経団連は9日、東京・大手町の経団連会館で海洋開発推進委員会総合部会(長澤仁志部会長)を開催した。経済産業省資源エネルギー庁資源・燃料部政策課の高倉秀和企画官から、海洋エネルギー・鉱物資源開発の現状と課題について説明を聞くとともに意見交換を行った。説明の概要は次のとおり。
■ わが国のエネルギー供給
過去40年間のわが国のエネルギー供給において、石油が大きな割合を占めるなか、近年天然ガスの供給量が増えてきた。また2000年代のエネルギー自給率は約20%であったが、2011年以降は原子力発電所が停止したため、12年には6.3%まで低下した。2030年のエネルギー需給見通し(案)では、エネルギー需要を徹底した省エネによって現在より13%程度減らす一方、一次エネルギー供給の自給率を再生可能エネルギーや原子力により24.3%まで改善することを目指している。わが国として、自給エネルギーを増やしていくのが基本方針である。
■ メタンハイドレートの開発
メタンハイドレートとは、メタンガスと水が低温・高圧の状態で結晶化した氷状の物質である。海底面下数百メートルの地層中に存在する砂層型メタンハイドレートと、海底の表面に存在する表層型メタンハイドレートの2つがある。

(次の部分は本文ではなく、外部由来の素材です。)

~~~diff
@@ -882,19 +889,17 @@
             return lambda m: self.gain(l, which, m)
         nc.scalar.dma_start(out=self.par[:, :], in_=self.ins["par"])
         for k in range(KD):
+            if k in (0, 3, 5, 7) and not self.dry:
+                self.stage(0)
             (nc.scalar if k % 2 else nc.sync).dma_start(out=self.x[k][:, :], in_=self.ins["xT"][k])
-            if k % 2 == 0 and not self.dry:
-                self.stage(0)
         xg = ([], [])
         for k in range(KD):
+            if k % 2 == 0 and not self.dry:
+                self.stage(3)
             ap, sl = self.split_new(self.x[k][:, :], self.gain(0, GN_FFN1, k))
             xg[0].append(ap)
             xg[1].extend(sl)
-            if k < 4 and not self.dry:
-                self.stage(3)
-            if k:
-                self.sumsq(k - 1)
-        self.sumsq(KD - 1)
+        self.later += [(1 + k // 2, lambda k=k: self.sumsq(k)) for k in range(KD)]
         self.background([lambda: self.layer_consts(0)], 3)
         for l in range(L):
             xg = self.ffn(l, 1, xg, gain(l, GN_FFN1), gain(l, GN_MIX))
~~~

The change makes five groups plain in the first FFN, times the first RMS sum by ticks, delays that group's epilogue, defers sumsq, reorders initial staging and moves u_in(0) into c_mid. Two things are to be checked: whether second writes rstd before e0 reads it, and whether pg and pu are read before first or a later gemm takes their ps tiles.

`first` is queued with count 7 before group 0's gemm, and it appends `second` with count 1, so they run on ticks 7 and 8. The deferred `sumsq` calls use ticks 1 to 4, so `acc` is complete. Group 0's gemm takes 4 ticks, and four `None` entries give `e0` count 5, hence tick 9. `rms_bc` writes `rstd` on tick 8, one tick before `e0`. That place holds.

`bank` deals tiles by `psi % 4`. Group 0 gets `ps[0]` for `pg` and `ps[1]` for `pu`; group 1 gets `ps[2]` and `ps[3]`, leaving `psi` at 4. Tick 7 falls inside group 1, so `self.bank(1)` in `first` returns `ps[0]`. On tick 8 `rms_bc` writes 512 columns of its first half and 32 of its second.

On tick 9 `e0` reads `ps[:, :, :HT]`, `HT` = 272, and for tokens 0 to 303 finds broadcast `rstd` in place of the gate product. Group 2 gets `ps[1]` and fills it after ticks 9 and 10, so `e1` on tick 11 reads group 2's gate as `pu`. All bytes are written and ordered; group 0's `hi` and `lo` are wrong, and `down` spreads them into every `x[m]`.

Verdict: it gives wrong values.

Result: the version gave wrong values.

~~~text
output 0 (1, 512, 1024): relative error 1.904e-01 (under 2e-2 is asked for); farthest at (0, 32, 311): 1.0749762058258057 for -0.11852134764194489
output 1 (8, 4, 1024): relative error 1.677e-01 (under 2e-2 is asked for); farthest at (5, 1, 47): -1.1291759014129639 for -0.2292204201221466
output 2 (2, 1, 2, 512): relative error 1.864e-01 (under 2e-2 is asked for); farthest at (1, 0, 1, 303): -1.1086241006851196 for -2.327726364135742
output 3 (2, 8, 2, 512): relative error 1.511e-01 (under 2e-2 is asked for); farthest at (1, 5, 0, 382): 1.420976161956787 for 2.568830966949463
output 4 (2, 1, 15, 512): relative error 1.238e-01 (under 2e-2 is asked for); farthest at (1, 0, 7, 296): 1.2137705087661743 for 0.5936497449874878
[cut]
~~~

東部南海トラフに存在する砂層型については、平成30年代後半に商業化プロジェクトが開始されるよう技術開発を進める。13年3月に行った第1回の海洋産出試験では、6日間で合計12万立方メートルのメタンガスを生産したが、海底から吸い上げる装置に砂が入るトラブルが起きた。今年度は、17年3月ごろに実施予定の長期の産出試験に向けて技術課題を克服する。
日本海側に存在する表層型については、13年度から3年間かけて資源量を調査している。今年度は上越沖と隠岐周辺を集中的に調査する。
■ 海底鉱物資源の開発
海底熱水鉱床とは、銅、鉛、亜鉛、金、銀などの金属で生成された鉱床である。14年12月と今年1月に、沖縄付近の2カ所で鉱床が発見された。17年度までに採鉱の技術を開発し、海底から船上まで鉱石を引き揚げることを目標としている。
コバルトを豊富に含むコバルトリッチクラストは、南鳥島の排他的経済水域の外側の公海に鉱区がある。昨年に国際海底機構と結んだ協定に基づいて、探査を開始したい。マンガン団塊については、01年に国際海底機構から承認されたハワイ沖の探査鉱区の期限が16年であるため、調査を継続したい。
レアアースは南鳥島沖の周辺に存在し、13年度から資源量を調査している。